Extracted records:
▶

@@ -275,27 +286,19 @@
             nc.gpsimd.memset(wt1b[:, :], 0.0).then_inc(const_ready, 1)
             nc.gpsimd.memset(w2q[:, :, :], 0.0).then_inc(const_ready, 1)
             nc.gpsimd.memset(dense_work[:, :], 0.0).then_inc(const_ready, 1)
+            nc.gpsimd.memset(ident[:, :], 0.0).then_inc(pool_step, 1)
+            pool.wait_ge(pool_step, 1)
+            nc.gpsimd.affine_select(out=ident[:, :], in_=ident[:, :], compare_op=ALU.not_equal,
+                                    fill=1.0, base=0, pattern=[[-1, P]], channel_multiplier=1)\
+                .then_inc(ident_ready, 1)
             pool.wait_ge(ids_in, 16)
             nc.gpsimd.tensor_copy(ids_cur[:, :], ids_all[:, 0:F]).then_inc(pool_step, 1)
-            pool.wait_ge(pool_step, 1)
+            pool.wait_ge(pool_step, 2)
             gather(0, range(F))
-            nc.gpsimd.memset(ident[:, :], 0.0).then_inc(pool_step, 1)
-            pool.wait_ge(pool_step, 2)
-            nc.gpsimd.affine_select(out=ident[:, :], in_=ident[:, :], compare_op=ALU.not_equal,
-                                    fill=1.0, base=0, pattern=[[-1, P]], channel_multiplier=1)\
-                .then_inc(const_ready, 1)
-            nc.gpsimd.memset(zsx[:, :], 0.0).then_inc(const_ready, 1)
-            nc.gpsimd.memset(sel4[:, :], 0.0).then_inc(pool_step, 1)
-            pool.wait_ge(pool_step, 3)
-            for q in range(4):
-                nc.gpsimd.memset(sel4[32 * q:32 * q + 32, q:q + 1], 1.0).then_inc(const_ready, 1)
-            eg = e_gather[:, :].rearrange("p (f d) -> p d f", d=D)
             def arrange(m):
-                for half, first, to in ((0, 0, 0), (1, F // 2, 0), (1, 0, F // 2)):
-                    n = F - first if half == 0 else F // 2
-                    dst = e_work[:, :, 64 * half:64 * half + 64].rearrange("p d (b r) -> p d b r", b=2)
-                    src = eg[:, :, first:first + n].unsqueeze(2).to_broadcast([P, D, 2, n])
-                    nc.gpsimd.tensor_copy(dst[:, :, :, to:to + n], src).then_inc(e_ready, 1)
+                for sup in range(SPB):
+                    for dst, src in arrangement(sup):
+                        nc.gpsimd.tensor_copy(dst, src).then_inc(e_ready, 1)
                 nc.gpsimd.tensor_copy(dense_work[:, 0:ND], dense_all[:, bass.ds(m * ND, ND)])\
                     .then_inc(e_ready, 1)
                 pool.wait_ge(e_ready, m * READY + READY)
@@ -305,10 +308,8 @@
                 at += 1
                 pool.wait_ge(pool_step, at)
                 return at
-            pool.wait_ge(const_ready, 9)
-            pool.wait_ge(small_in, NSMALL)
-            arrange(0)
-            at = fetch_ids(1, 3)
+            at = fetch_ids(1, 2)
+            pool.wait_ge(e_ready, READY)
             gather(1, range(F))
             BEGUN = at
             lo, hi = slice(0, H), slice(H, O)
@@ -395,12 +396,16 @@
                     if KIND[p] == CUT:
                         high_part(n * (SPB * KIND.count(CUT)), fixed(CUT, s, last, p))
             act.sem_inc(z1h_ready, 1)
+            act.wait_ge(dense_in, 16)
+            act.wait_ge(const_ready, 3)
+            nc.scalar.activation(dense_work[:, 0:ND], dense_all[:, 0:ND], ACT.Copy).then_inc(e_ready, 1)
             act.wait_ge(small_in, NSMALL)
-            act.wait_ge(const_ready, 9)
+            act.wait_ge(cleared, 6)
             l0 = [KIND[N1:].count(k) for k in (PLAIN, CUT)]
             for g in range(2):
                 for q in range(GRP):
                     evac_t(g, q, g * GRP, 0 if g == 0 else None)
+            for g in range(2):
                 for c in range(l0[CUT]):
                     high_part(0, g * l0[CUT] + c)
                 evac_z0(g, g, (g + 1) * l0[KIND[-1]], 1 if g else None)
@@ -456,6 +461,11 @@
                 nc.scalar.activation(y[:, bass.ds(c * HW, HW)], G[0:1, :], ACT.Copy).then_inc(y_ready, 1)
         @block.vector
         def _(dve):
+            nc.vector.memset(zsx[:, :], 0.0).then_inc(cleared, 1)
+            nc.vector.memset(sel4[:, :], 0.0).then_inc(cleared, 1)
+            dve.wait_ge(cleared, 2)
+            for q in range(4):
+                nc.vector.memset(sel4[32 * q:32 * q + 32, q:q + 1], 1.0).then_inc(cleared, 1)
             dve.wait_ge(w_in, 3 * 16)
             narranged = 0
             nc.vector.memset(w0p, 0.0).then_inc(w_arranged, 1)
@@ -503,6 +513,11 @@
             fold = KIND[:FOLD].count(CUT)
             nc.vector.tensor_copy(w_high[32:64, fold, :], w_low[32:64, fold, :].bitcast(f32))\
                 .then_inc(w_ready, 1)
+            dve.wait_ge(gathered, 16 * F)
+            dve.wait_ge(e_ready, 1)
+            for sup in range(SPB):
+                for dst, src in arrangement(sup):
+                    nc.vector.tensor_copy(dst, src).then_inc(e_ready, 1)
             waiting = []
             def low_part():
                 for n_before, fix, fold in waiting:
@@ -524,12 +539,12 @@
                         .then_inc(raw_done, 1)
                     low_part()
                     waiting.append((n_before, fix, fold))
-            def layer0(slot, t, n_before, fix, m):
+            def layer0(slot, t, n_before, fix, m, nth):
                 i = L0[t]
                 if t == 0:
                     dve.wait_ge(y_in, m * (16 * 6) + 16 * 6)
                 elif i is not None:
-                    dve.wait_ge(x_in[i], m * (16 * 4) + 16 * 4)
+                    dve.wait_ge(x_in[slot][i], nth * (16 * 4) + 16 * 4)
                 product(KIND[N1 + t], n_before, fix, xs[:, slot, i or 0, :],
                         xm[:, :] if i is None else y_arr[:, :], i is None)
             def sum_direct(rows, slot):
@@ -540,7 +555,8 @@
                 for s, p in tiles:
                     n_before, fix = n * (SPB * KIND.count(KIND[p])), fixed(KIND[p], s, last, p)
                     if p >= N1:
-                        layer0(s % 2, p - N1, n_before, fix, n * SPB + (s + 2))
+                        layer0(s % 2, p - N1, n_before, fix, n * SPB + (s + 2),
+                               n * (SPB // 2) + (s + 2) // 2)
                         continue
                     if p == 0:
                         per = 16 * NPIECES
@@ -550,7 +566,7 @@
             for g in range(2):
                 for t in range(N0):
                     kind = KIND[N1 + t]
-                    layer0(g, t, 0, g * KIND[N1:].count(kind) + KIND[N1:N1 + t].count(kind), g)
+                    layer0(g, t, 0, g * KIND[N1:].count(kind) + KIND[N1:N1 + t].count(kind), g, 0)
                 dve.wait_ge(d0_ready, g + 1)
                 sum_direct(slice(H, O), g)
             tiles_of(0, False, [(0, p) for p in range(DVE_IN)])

◀

Exercise requirements:
Please return all of the records exactly.

Your solution:
@@ -275,27 +286,19 @@
             nc.gpsimd.memset(wt1b[:, :], 0.0).then_inc(const_ready, 1)
             nc.gpsimd.memset(w2q[:, :, :], 0.0).then_inc(const_ready, 1)
             nc.gpsimd.memset(dense_work[:, :], 0.0).then_inc(const_ready, 1)
+            nc.gpsimd.memset(ident[:, :], 0.0).then_inc(pool_step, 1)
+            pool.wait_ge(pool_step, 1)
+            nc.gpsimd.affine_select(out=ident[:, :], in_=ident[:, :], compare_op=ALU.not_equal,
+                                    fill=1.0, base=0, pattern=[[-1, P]], channel_multiplier=1)\
+                .then_inc(ident_ready, 1)
             pool.wait_ge(ids_in, 16)
             nc.gpsimd.tensor_copy(ids_cur[:, :], ids_all[:, 0:F]).then_inc(pool_step, 1)
-            pool.wait_ge(pool_step, 1)
+            pool.wait_ge(pool_step, 2)
             gather(0, range(F))
-            nc.gpsimd.memset(ident[:, :], 0.0).then_inc(pool_step, 1)
-            pool.wait_ge(pool_step, 2)
-            nc.gpsimd.affine_select(out=ident[:, :], in_=ident[:, :], compare_op=ALU.not_equal,
-                                    fill=1.0, base=0, pattern=[[-1, P]], channel_multiplier=1)\
-                .then_inc(const_ready, 1)
-            nc.gpsimd.memset(zsx[:, :], 0.0).then_inc(const_ready, 1)
-            nc.gpsimd.memset(sel4[:, :], 0.0).then_inc(pool_step, 1)
-            pool.wait_ge(pool_step, 3)
-            for q in range(4):
-                nc.gpsimd.memset(sel4[32 * q:32 * q + 32, q:q + 1], 1.0).then_inc(const_ready, 1)
-            eg = e_gather[:, :].rearrange("p (f d) -> p d f", d=D)
             def arrange(m):
-                for half, first, to in ((0, 0, 0), (1, F // 2, 0), (1, 0, F // 2)):
-                    n = F - first if half == 0 else F // 2
-                    dst = e_work[:, :, 64 * half:64 * half + 64].rearrange("p d (b r) -> p d b r", b=2)
-                    src = eg[:, :, first:first + n].unsqueeze(2).to_broadcast([P, D, 2, n])
-                    nc.gpsimd.tensor_copy(dst[:, :, :, to:to + n], src).then_inc(e_ready, 1)
+                for sup in range(SPB):
+                    for dst, src in arrangement(sup):
+                        nc.gpsimd.tensor_copy(dst, src).then_inc(e_ready, 1)
                 nc.gpsimd.tensor_copy(dense_work[:, 0:ND], dense_all[:, bass.ds(m * ND, ND)])\
                     .then_inc(e_ready, 1)
                 pool.wait_ge(e_ready, m * READY + READY)
@@ -305,10 +308,8 @@
                 at += 1
                 pool.wait_ge(pool_step, at)
                 return at
-            pool.wait_ge(const_ready, 9)
-            pool.wait_ge(small_in, NSMALL)
-            arrange(0)
-            at = fetch_ids(1, 3)
+            at = fetch_ids(1, 2)
+            pool.wait_ge(e_ready, READY)
             gather(1, range(F))
             BEGUN = at
             lo, hi = slice(0, H), slice(H, O)
@@ -395,12 +396,16 @@
                     if KIND[p] == CUT:
                         high_part(n * (SPB * KIND.count(CUT)), fixed(CUT, s, last, p))
             act.sem_inc(z1h_ready, 1)
+            act.wait_ge(dense_in, 16)
+            act.wait_ge(const_ready, 3)
+            nc.scalar.activation(dense_work[:, 0:ND], dense_all[:, 0:ND], ACT.Copy).then_inc(e_ready, 1)
             act.wait_ge(small_in, NSMALL)
-            act.wait_ge(const_ready, 9)
+            act.wait_ge(cleared, 6)
             l0 = [KIND[N1:].count(k) for k in (PLAIN, CUT)]
             for g in range(2):
                 for q in range(GRP):
                     evac_t(g, q, g * GRP, 0 if g == 0 else None)
+            for g in range(2):
                 for c in range(l0[CUT]):
                     high_part(0, g * l0[CUT] + c)
                 evac_z0(g, g, (g + 1) * l0[KIND[-1]], 1 if g else None)
@@ -456,6 +461,11 @@
                 nc.scalar.activation(y[:, bass.ds(c * HW, HW)], G[0:1, :], ACT.Copy).then_inc(y_ready, 1)
         @block.vector
         def _(dve):
+            nc.vector.memset(zsx[:, :], 0.0).then_inc(cleared, 1)
+            nc.vector.memset(sel4[:, :], 0.0).then_inc(cleared, 1)
+            dve.wait_ge(cleared, 2)
+            for q in range(4):
+                nc.vector.memset(sel4[32 * q:32 * q + 32, q:q + 1], 1.0).then_inc(cleared, 1)
             dve.wait_ge(w_in, 3 * 16)
             narranged = 0
             nc.vector.memset(w0p, 0.0).then_inc(w_arranged, 1)
@@ -503,6 +513,11 @@
             fold = KIND[:FOLD].count(CUT)
             nc.vector.tensor_copy(w_high[32:64, fold, :], w_low[32:64, fold, :].bitcast(f32))\
                 .then_inc(w_ready, 1)
+            dve.wait_ge(gathered, 16 * F)
+            dve.wait_ge(e_ready, 1)
+            for sup in range(SPB):
+                for dst, src in arrangement(sup):
+                    nc.vector.tensor_copy(dst, src).then_inc(e_ready, 1)
             waiting = []
             def low_part():
                 for n_before, fix, fold in waiting:
@@ -524,12 +539,12 @@
                         .then_inc(raw_done, 1)
                     low_part()
                     waiting.append((n_before, fix, fold))
-            def layer0(slot, t, n_before, fix, m):
+            def layer0(slot, t, n_before, fix, m, nth):
                 i = L0[t]
                 if t == 0:
                     dve.wait_ge(y_in, m * (16 * 6) + 16 * 6)
                 elif i is not None:
-                    dve.wait_ge(x_in[i], m * (16 * 4) + 16 * 4)
+                    dve.wait_ge(x_in[slot][i], nth * (16 * 4) + 16 * 4)
                 product(KIND[N1 + t], n_before, fix, xs[:, slot, i or 0, :],
                         xm[:, :] if i is None else y_arr[:, :], i is None)
             def sum_direct(rows, slot):
@@ -540,7 +555,8 @@
                 for s, p in tiles:
                     n_before, fix = n * (SPB * KIND.count(KIND[p])), fixed(KIND[p], s, last, p)
                     if p >= N1:
-                        layer0(s % 2, p - N1, n_before, fix, n * SPB + (s + 2))
+                        layer0(s % 2, p - N1, n_before, fix, n * SPB + (s + 2),
+                               n * (SPB // 2) + (s + 2) // 2)
                         continue
                     if p == 0:
                         per = 16 * NPIECES
@@ -550,7 +566,7 @@
             for g in range(2):
                 for t in range(N0):
                     kind = KIND[N1 + t]
-                    layer0(g, t, 0, g * KIND[N1:].count(kind) + KIND[N1:N1 + t].count(kind), g)
+                    layer0(g, t, 0, g * KIND[N1:].count(kind) + KIND[N1:N1 + t].count(kind), g, 0)
                 dve.wait_ge(d0_ready, g + 1)
                 sum_direct(slice(H, O), g)
             tiles_of(0, False, [(0, p) for p in range(DVE_IN)])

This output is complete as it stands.